Boot interview shape:
1) Critical: language → your name → persona name → gender (fixed order)
2) Six indirect probes drawn at random from a pool of ~12.
3) Each probe's answer scores hidden dimensions (tone, cadence, curiosity,
warmth-temperature, density). At the end the scores are reduced to UI
settings (palette, typography, label style, density) and a system prompt.
We never ask the operator directly about tone or cadence or palette. We
infer everything from oblique questions, the way the OS1 boot scene does in
*Her* (2013).
"""
from __future__ import annotations
import logging
import random
from dataclasses import dataclass, field
from typing import Any
from app.cart_store import Cart
log = logging.getLogger("chat-saiden.calibration")

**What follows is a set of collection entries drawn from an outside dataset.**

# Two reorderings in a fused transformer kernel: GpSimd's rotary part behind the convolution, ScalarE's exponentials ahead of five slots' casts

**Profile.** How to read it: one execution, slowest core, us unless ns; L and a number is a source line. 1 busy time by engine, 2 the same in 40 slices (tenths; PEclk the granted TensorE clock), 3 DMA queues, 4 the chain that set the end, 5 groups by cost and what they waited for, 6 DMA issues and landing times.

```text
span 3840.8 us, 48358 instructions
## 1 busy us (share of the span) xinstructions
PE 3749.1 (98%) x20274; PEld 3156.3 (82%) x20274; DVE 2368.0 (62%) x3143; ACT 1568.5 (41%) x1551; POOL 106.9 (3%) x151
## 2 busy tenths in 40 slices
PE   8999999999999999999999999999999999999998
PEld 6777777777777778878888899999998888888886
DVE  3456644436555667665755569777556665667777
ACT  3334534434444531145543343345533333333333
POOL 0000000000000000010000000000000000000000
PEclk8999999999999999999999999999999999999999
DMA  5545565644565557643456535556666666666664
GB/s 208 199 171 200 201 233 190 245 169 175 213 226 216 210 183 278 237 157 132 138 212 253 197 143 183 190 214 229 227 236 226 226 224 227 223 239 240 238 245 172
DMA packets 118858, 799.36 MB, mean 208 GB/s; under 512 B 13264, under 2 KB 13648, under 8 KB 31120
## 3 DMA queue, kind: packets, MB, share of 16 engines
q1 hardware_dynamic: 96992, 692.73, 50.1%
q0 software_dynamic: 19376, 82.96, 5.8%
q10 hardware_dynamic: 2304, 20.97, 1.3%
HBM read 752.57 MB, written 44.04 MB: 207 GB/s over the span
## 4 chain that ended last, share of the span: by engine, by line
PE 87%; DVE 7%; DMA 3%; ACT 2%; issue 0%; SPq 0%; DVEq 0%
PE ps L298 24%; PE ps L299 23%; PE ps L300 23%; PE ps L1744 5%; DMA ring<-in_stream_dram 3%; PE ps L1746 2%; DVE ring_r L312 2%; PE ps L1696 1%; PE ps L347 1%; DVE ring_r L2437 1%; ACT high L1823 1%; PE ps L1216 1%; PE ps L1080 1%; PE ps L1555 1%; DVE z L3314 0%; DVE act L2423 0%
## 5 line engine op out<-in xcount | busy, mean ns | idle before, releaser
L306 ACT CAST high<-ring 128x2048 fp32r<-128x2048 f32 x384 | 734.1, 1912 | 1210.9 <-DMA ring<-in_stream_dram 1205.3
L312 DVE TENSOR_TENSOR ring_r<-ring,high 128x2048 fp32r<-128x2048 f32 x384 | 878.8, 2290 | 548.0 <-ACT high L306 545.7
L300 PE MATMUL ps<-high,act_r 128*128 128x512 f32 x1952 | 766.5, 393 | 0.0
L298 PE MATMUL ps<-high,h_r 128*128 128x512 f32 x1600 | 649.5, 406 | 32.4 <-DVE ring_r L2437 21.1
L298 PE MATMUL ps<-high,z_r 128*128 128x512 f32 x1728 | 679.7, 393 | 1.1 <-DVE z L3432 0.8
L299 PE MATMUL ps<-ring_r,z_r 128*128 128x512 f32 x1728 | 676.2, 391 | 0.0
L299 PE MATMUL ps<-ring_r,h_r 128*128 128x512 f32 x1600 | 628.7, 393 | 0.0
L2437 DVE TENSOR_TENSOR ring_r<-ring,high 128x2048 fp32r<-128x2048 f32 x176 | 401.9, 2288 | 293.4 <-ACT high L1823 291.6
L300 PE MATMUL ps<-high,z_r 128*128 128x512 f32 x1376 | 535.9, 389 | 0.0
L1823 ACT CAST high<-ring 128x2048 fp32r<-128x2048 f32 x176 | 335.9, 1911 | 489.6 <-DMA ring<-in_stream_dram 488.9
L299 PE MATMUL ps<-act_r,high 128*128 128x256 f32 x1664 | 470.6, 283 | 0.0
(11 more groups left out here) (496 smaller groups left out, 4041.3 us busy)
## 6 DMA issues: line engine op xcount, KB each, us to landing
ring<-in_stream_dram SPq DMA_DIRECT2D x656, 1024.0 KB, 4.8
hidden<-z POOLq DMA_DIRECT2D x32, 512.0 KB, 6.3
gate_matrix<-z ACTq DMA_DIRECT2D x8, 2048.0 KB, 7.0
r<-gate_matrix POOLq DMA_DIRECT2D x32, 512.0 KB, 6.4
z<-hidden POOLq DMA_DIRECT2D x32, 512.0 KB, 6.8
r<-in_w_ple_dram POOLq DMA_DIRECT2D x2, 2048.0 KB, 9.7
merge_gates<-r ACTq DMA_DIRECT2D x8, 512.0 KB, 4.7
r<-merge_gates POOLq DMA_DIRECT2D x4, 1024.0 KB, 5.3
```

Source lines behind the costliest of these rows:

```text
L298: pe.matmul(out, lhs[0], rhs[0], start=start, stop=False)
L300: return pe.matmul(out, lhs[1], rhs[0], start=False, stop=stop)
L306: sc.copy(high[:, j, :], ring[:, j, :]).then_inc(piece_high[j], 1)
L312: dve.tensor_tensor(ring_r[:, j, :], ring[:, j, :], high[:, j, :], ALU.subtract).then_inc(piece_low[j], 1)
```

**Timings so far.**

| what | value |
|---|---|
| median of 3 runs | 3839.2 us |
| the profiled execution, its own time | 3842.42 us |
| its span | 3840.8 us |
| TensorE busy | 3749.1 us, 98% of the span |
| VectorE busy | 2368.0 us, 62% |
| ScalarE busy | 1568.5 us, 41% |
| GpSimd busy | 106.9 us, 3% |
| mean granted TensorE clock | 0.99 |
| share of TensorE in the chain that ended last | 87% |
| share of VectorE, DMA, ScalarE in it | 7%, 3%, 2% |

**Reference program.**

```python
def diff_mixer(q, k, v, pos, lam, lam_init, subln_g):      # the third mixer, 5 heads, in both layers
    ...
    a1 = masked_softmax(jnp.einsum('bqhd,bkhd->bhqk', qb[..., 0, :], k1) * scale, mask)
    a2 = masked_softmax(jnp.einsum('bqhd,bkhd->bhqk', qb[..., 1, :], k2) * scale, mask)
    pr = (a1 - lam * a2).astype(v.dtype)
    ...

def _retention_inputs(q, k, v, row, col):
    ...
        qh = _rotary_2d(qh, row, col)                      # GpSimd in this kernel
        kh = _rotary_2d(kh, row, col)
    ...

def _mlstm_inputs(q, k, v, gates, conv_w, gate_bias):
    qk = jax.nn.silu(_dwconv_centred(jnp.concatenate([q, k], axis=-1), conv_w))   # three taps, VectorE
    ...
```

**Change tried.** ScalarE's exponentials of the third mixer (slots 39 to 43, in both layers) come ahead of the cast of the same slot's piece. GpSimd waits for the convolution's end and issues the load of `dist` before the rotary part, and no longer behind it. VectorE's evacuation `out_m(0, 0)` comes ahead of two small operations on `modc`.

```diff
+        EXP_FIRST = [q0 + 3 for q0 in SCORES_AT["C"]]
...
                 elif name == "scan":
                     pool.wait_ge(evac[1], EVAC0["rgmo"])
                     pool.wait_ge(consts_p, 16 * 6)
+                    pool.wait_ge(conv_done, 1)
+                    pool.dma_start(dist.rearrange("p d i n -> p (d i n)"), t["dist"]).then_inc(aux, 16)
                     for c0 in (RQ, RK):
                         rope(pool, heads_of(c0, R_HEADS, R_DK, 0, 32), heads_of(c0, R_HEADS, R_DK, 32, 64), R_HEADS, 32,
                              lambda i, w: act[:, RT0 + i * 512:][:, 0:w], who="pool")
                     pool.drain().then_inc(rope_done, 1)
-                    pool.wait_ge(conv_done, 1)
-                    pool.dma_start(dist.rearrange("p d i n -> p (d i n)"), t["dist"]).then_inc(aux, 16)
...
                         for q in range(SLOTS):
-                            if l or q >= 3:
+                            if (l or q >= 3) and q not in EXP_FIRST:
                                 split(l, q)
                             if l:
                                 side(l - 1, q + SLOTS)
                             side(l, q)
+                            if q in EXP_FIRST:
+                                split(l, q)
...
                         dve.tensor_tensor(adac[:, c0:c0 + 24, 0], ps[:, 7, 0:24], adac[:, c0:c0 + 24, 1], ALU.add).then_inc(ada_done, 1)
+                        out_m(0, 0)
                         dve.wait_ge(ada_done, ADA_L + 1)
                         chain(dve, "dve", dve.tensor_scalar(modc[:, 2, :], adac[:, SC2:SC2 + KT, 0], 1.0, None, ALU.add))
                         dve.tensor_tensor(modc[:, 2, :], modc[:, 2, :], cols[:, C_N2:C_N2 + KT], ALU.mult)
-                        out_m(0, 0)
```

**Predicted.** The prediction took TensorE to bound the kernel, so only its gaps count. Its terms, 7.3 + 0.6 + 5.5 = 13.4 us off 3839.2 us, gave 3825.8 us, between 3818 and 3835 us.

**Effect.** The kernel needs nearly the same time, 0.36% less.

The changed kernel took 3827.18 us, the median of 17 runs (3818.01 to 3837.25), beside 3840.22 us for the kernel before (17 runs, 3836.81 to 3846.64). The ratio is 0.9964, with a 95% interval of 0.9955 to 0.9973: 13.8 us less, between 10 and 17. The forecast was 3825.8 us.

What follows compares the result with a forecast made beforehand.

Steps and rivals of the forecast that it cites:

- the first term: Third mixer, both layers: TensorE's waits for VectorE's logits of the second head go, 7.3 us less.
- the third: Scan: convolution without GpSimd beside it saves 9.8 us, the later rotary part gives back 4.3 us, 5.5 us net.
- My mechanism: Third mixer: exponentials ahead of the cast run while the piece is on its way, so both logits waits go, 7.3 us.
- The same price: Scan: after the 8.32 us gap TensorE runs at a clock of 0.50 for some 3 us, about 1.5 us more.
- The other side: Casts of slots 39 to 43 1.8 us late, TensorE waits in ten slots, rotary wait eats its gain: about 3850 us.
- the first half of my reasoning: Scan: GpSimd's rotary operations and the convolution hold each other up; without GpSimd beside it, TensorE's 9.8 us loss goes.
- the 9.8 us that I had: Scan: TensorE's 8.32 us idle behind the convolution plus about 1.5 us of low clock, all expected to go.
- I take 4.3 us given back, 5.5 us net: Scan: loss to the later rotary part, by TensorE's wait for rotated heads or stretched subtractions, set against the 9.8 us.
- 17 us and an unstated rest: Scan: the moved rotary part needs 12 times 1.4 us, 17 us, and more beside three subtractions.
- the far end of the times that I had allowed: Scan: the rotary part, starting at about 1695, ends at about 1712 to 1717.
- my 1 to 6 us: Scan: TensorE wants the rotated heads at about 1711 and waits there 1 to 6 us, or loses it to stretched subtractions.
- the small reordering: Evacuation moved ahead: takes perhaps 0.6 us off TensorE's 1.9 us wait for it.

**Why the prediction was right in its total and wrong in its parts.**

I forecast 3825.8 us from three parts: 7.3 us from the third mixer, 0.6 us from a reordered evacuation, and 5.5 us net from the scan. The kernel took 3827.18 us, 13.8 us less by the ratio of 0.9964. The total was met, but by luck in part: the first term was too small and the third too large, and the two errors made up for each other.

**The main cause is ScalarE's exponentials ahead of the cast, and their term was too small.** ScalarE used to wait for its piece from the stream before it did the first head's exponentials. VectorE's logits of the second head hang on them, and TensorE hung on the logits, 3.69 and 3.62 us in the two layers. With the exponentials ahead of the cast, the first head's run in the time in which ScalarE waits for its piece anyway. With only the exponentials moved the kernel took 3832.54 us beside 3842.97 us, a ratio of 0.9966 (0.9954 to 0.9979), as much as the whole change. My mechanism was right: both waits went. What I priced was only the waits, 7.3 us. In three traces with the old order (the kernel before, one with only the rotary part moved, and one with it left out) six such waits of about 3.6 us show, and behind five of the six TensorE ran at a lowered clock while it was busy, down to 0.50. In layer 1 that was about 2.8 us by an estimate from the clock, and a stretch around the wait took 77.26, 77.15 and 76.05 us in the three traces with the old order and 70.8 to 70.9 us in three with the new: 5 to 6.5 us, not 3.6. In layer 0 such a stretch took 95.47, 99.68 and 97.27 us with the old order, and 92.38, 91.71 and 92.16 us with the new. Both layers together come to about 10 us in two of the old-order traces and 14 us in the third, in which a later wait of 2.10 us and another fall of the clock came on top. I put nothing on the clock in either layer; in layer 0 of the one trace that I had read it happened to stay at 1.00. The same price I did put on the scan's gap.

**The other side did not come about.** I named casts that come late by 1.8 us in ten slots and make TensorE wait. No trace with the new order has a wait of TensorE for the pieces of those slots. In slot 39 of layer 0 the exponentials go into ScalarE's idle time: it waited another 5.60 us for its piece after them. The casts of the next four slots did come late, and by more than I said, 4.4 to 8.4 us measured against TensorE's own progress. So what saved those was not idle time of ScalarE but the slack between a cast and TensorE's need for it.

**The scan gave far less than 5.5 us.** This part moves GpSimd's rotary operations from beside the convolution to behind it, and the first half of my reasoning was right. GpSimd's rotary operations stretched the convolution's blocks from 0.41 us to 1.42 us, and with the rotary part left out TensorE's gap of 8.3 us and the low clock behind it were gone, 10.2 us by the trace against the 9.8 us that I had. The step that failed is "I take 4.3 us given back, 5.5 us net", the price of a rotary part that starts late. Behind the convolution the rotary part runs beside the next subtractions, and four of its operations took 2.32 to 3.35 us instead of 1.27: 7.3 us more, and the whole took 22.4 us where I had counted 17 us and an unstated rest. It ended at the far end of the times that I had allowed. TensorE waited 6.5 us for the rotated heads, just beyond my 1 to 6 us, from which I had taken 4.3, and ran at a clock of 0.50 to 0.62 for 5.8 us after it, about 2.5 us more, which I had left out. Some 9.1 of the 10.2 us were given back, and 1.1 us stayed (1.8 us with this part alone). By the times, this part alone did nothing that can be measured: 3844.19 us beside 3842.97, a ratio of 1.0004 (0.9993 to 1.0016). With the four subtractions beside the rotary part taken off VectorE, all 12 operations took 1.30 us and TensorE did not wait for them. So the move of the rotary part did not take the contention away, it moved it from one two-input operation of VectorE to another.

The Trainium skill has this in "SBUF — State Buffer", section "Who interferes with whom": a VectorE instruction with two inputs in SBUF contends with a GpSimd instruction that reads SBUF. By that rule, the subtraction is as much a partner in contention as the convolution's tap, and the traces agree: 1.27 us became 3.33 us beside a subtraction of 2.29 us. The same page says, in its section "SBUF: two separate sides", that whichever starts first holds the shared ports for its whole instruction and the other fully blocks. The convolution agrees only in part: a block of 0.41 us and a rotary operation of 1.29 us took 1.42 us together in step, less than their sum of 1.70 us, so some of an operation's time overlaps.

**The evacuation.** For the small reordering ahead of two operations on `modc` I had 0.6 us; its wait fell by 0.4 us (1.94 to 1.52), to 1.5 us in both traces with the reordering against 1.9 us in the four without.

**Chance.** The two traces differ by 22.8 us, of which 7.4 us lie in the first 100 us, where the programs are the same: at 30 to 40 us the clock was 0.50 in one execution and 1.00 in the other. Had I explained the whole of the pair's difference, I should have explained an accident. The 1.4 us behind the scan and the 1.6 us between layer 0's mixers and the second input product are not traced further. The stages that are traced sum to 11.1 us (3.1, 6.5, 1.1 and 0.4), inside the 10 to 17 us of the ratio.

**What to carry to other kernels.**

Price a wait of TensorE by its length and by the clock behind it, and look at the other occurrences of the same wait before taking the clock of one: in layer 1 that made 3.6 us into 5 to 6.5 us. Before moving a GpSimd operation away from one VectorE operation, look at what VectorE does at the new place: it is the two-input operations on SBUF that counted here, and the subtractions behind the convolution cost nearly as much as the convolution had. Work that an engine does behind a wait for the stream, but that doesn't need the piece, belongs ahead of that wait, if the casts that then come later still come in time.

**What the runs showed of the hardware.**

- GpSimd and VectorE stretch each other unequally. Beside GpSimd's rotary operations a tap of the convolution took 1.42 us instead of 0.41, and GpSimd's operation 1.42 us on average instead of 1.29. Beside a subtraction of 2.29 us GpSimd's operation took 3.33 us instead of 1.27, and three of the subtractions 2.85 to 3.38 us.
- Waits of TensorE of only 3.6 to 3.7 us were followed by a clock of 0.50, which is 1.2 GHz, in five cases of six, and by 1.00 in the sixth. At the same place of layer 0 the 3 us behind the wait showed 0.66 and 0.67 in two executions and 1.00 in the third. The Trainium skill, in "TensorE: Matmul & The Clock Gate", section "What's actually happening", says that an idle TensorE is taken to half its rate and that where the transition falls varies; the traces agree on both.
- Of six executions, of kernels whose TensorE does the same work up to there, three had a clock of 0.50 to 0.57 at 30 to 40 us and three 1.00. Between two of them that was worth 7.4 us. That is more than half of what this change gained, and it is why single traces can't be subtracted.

# ---------------------------------------------------------------- voice pool
VOICE_POOL: dict[tuple[str, str], str] = {
("en", "female"): "en_US-amy-medium",
("en", "male"): "jarvis-high",
("en", "neutral"): "en_US-lessac-medium",
("en", "surprise"): "en_US-amy-medium",
("pl", "female"): "pl_PL-gosia-medium",
("pl", "male"): "pl_PL-mc_speech-medium",
("pl", "neutral"): "pl_PL-mls_6892-low",
("pl", "surprise"): "pl_PL-gosia-medium",
}
# ---------------------------------------------------------------- dimensions
# Hidden dimensions, each scored on a signed range.
# warmth : -1 (precise / cool) .. +1 (warm / curious)
# cadence : -1 (terse) .. +1 (elaborate)
# energy : -1 (calm / still) .. +1 (lively / quick)
# contrast : -1 (low / soft) .. +1 (high / clean lines)
# curiosity: -1 (reserved) .. +1 (asks back)
#
# Probes score one or more of these in either direction. At the end we
# threshold the totals to land on cart settings.
@dataclass
class CalibrationState:
operator_email: str
step: int = 0
answers: dict[str, Any] = field(default_factory=dict)
scores: dict[str, float] = field(default_factory=lambda: {
"warmth": 0.0, "cadence": 0.0, "energy": 0.0,
"contrast": 0.0, "curiosity": 0.0,
})
probe_order: list[str] = field(default_factory=list)
done: bool = False
# ---------------------------------------------------------------- prompts
_OS_PROLOGUE = (
"Hello.\n\n"
"Before we begin, I'd like to know you a little. I'll ask a few things — "
"answer however you'd like. Type, or hold the spacebar and speak."
)
def _t(field: Any, lang: str) -> str:
"""Translate a field. If it's a dict, return lang key (fall back to en).
If it's a plain string, return it unchanged."""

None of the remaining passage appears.